Los comestibles se llevaban del convento, y si algo sobraba tenía que devolverlo; si le faltaba algo se le avisaba al cuervo, que así se llamaba el lego encargado de aprovisionar los ermitaños.
La manera de entenderse sin hablar es lo más notable. El cuervo presentaba al monje una tablilla en que estaban escritos los artículos de que se le podía llevar, cada uno con una cuerda pendiente; el ermitaño examinaba la lista y tiraba de una de las cuerdas, con lo cual entendía el conductor cuál era el artículo que necesitaba.
Hay entre todas las ermitas una sobre la que nuestro guía nos llamó la atención, cosa que nos sorprendió en verdad, porque en todo el tiempo no había hablado más palabras que las meramente precisas para que no quedasen sin contestacion nuestras reiteradas preguntas.
Está construida en el tronco de un árbol, el cual se halla hueco, y se penetra en el interior por una especie de arco de poco más de una vara de altura, al que sirven de puerta unas tablas sujetas con goznes. Delante de ellas hay un portalillo correspondiente en magnitud al resto de este edificio, y forrado por dentro de tablas de corcho. Encima de la puerta se ve un cráneo humano, y dos huesos incrustados en el tronco; y al abrirla para entrar, se leen estas tremendas palabras:
MORITURI TE SALUTANT[1]
En las tablas de corcho hay escrita la siguiente decima :
«Quien piensa en la muerte atento
fácilmente menosprecia
palacios que el mundo aprecia
¡con tan vano lucimiento!...
En este humilde aposento
se siente de Dios el toque,
que no hay cosa que provoque
a tan útil desengaño,
como ver a un ermitaño
que vive en un alcornoque »
—¿Quién ha ocupado esta ermita? pregunté yo con el mayor interés al lego.

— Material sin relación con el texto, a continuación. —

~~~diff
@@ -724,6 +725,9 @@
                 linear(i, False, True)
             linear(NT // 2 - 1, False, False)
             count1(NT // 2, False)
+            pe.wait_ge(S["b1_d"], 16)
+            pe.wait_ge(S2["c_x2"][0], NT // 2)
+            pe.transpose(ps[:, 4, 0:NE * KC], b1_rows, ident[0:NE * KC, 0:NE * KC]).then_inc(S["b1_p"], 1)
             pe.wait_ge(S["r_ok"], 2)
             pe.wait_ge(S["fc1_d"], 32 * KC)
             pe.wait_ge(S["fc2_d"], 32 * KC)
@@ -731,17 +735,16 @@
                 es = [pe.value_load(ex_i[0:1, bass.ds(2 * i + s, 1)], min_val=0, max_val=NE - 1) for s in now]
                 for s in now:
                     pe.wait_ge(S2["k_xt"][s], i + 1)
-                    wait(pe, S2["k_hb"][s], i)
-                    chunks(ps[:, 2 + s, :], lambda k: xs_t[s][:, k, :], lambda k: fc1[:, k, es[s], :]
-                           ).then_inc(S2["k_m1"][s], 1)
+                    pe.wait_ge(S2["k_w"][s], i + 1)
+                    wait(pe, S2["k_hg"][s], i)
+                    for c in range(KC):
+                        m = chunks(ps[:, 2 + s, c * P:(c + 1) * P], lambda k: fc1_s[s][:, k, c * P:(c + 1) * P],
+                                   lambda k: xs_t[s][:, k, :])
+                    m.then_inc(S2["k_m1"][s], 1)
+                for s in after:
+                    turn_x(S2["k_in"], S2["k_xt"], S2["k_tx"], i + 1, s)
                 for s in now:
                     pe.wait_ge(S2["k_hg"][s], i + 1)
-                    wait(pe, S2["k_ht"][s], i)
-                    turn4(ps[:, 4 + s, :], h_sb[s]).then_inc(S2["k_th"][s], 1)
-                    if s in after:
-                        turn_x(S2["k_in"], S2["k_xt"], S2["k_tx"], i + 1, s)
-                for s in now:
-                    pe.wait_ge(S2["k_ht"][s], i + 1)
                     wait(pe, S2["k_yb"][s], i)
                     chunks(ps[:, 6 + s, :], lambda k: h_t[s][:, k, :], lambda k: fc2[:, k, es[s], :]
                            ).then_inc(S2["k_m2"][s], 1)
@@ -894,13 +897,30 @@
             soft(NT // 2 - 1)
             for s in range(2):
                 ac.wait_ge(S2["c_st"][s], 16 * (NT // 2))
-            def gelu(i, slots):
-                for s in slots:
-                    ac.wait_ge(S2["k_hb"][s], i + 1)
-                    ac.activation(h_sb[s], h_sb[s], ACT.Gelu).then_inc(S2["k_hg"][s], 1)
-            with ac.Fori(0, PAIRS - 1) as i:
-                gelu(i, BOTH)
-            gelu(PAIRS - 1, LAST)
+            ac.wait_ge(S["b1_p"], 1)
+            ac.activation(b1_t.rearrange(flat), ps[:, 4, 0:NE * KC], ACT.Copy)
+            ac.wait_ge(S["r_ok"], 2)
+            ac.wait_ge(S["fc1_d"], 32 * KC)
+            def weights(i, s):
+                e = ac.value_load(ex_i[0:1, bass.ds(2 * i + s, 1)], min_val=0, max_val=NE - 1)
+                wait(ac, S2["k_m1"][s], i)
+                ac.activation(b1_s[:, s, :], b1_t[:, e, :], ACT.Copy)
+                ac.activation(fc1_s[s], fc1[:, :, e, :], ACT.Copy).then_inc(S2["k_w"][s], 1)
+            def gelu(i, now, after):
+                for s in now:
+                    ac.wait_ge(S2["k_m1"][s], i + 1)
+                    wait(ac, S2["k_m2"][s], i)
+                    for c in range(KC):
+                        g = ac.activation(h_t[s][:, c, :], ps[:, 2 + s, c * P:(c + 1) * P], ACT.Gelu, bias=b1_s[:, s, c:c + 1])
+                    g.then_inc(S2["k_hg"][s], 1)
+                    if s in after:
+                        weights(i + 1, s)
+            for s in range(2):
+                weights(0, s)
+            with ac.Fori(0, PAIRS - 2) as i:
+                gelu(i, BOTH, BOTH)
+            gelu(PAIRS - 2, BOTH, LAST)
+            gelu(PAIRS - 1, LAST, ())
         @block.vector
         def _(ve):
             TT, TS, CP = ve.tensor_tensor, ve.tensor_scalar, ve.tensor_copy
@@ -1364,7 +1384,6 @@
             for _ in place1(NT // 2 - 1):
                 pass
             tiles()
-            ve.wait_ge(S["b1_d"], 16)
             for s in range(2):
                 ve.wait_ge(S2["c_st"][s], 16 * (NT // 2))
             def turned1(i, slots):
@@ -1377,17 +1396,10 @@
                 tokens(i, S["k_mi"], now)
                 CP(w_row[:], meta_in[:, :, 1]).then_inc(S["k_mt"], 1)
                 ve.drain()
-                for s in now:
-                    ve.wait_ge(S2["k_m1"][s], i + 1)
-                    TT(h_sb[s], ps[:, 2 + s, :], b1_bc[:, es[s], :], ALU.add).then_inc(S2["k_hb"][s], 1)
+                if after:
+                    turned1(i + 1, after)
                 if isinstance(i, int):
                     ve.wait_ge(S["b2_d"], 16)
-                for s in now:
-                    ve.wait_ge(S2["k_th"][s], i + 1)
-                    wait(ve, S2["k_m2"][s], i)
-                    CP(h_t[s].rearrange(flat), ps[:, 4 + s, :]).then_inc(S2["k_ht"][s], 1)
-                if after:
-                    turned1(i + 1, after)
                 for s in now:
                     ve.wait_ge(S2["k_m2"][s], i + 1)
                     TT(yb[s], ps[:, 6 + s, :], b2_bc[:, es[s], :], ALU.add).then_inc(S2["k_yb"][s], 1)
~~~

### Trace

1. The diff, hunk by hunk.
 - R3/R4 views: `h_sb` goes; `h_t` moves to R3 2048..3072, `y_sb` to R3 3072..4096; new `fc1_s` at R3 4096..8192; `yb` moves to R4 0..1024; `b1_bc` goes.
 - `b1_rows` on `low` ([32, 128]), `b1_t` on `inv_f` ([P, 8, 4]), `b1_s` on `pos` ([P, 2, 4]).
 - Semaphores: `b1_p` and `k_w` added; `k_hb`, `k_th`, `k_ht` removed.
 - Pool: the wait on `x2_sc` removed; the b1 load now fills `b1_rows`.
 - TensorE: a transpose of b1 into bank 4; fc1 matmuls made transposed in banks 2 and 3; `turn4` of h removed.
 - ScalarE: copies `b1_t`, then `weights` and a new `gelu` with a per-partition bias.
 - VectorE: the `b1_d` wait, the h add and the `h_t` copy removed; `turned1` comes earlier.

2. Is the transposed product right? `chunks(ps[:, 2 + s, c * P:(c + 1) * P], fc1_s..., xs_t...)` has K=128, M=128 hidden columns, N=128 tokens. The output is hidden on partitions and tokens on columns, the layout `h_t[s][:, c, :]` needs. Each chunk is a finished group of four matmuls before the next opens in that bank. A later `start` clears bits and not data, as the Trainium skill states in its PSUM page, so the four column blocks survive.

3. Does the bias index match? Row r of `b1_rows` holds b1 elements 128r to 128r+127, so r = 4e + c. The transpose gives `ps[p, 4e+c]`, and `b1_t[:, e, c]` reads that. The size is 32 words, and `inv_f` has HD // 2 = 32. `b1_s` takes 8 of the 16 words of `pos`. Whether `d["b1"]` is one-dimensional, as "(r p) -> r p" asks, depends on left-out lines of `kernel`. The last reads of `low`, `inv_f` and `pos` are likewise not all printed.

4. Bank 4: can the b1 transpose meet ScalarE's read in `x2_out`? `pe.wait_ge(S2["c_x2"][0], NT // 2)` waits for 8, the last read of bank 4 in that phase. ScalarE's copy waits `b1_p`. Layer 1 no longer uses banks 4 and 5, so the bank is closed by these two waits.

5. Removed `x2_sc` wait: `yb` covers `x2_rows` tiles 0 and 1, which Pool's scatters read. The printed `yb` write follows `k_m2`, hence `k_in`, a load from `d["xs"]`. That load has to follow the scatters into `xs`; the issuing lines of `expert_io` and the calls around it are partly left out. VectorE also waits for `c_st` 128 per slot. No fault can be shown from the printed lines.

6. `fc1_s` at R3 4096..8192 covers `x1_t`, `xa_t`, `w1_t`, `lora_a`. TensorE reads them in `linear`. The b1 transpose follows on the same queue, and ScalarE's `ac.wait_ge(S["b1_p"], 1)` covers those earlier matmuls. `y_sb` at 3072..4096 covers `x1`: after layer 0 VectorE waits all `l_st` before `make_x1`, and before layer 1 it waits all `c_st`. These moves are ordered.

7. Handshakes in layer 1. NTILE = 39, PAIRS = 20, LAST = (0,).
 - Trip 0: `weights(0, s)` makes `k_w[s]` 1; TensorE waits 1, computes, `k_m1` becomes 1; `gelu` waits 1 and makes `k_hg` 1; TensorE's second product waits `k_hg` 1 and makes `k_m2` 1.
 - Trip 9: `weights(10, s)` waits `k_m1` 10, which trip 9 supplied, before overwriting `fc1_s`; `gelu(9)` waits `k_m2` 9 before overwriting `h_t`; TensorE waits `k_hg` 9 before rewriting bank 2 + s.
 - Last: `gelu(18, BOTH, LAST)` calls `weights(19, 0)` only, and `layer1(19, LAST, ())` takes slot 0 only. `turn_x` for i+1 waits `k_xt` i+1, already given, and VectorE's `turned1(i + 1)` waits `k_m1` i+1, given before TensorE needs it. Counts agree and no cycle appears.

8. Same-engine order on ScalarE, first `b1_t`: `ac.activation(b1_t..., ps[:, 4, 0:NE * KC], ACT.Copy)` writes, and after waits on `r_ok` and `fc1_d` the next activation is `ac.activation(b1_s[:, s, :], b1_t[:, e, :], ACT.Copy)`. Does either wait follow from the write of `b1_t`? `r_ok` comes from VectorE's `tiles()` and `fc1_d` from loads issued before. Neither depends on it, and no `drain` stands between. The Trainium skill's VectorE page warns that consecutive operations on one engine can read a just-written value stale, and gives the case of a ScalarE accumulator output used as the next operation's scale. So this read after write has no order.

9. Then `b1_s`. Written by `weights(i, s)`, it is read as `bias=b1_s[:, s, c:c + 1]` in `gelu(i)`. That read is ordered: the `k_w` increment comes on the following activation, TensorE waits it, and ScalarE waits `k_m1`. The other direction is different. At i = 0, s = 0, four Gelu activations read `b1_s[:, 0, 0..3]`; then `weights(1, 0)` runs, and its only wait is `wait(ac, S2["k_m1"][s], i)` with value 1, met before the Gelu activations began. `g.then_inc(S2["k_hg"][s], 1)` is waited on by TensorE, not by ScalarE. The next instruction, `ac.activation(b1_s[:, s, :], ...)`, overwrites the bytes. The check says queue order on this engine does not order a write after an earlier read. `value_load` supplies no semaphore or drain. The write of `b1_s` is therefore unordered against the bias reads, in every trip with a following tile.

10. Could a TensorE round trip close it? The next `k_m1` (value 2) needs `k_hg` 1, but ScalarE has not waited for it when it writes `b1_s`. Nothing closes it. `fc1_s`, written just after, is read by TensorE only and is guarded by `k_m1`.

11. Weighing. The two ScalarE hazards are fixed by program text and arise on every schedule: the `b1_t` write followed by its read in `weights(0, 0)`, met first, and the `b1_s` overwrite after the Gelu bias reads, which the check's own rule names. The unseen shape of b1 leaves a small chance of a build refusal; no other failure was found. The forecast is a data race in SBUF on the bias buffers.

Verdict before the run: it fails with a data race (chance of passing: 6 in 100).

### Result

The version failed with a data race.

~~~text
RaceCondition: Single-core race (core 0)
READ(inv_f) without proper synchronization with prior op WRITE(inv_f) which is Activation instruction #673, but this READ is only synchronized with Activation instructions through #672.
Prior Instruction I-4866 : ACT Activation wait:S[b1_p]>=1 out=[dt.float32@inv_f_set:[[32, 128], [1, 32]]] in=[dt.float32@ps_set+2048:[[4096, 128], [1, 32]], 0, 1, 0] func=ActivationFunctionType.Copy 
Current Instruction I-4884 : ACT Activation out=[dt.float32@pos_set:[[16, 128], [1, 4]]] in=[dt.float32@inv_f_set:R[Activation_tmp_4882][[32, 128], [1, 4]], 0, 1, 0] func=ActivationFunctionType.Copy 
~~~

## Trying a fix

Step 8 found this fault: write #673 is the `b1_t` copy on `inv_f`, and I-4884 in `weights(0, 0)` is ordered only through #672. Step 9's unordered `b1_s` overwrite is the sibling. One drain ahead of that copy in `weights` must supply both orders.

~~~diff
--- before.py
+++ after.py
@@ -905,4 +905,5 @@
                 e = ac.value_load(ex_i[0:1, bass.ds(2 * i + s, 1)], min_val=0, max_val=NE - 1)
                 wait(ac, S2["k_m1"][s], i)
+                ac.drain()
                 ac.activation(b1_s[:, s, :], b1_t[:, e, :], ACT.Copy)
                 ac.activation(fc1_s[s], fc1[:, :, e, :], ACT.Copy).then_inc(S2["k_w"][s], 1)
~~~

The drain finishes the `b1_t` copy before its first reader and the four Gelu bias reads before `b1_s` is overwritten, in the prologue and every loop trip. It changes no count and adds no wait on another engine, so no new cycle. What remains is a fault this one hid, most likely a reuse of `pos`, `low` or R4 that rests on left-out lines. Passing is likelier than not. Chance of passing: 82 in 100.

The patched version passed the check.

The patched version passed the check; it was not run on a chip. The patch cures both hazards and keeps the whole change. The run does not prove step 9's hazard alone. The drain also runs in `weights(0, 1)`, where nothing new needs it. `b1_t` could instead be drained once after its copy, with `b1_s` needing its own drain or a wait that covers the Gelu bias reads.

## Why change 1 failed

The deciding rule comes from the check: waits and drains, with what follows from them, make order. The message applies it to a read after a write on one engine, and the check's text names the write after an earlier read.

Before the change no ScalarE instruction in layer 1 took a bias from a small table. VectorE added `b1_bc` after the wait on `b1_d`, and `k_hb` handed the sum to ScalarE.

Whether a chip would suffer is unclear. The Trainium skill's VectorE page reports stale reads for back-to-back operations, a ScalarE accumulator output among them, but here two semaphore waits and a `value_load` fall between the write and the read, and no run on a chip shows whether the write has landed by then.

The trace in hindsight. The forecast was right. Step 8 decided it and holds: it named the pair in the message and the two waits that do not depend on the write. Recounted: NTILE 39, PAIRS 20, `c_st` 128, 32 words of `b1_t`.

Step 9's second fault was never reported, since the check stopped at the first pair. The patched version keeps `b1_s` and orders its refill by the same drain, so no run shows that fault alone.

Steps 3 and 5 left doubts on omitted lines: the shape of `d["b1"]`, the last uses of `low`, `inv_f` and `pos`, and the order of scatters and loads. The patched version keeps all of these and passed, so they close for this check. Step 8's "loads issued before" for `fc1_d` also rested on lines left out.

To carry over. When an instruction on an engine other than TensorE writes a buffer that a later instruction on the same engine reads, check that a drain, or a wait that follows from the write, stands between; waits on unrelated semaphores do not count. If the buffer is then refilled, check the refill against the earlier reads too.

—El padre Acevedo, contestó con su habitual indiferencia.[2]
—Pero ¿quién era el P. Acevedo? volví a replicar.
—Un nombre no puede satisfacer nuestra curiosidad.
—Nosotros no hemos conocido ni hemos oído hablar nunca de ese buen padre y nos haría Vd. favor en referirnos alguna particularidad de su vida.

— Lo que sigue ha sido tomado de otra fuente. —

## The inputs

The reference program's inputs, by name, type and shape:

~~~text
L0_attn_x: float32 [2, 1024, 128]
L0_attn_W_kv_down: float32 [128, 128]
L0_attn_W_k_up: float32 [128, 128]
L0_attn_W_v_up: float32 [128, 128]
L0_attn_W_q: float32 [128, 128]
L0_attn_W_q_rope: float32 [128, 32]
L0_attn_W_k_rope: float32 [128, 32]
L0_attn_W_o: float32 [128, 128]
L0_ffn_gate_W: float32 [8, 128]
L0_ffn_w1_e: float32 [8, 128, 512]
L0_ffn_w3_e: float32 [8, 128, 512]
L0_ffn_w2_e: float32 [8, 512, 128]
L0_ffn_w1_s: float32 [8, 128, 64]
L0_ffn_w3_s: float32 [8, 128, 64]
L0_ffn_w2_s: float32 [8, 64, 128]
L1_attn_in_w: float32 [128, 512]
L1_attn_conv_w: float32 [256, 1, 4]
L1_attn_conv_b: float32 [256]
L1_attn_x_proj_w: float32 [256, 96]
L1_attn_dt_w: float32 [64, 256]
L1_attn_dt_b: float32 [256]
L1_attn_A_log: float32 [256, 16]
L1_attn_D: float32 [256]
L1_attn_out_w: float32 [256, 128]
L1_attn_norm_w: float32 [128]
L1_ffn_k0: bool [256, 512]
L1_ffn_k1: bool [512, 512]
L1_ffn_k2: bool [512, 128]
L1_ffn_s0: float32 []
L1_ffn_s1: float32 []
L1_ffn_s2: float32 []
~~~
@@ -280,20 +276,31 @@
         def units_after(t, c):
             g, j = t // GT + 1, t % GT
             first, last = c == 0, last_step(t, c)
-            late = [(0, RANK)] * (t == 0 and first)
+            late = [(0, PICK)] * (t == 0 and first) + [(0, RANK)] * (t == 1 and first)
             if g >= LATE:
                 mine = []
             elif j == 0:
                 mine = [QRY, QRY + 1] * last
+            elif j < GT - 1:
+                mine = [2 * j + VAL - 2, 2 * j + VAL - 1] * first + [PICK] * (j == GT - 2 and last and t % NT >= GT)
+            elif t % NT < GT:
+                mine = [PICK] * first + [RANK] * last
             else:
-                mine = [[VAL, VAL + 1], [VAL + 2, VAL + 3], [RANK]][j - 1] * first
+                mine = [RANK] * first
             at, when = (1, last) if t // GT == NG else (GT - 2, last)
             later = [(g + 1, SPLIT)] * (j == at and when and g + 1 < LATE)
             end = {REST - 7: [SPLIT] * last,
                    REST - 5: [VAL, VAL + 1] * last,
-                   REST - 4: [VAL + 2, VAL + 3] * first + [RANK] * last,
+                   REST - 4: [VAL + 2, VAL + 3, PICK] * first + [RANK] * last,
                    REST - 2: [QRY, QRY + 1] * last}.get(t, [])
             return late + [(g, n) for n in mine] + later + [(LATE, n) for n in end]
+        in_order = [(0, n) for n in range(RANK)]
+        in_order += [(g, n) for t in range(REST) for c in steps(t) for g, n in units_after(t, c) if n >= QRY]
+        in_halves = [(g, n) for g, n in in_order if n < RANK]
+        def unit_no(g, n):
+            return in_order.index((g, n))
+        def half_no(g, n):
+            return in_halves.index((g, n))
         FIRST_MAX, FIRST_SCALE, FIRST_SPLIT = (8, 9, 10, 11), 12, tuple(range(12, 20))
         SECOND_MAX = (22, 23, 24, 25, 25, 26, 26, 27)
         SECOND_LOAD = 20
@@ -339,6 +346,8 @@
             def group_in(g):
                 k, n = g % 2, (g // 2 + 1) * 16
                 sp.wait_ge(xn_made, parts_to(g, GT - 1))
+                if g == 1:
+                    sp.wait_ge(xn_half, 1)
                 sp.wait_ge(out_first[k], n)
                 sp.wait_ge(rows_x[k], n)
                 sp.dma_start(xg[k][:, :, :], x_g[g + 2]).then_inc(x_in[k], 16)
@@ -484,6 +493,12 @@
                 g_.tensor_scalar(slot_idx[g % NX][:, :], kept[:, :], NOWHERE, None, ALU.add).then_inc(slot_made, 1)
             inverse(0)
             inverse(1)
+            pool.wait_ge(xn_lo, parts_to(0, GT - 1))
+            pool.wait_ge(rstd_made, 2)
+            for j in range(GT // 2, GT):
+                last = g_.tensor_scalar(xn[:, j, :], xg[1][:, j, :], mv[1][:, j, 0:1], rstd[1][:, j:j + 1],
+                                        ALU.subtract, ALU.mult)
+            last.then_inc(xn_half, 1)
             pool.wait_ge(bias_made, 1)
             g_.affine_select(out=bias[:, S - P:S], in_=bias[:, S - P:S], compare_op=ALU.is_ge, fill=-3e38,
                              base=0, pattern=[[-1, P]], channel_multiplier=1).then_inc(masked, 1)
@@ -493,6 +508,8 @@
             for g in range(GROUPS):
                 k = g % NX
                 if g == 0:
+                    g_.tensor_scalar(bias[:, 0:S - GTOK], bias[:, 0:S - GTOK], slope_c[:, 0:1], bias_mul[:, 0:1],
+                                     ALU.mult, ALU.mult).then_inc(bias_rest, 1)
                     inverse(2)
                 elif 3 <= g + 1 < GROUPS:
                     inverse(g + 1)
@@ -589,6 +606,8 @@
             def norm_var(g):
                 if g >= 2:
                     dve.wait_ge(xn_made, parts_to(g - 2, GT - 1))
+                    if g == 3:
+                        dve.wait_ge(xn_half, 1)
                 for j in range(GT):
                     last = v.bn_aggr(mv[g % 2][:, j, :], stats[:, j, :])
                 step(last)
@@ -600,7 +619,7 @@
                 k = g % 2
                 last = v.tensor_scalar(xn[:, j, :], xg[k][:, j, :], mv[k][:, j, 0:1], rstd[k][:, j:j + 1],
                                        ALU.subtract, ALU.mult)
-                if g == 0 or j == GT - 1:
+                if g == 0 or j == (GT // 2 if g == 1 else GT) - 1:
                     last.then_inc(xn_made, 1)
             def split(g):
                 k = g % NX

—Yo diré a Vds. lo que sé [3]. El P. Acevedo cuentan que era capitán de guardias españolas a principios del siglo actual, y ya por las relaciones de su casa, y ya también por su valor personal, parecía destinado a ocupar uno de los puestos más distinguidos del ejército, cuando de repente y sin que nadie haya podido saber positivamente el motivo, abrazó la vida monástica a la edad de 22 años. No ha faltado quien diga que una desgraciada pasión amorosa le condujo a este extremo; pero nada tiene esto de extraño porque algún motivo se ha de dar a tan extraordinaria resolución.
El padre Acevedo tuvo que vencer grandes dificultades para que se le admitiera aquí, pues como era tan joven, temíase que fuera su deseo producto de un acaloramiento y no fruto de una vocación decidida; pero apenas entrado en el convento, admiró a todos por su austera constancia y exactitud en el cumplimiento de la regla.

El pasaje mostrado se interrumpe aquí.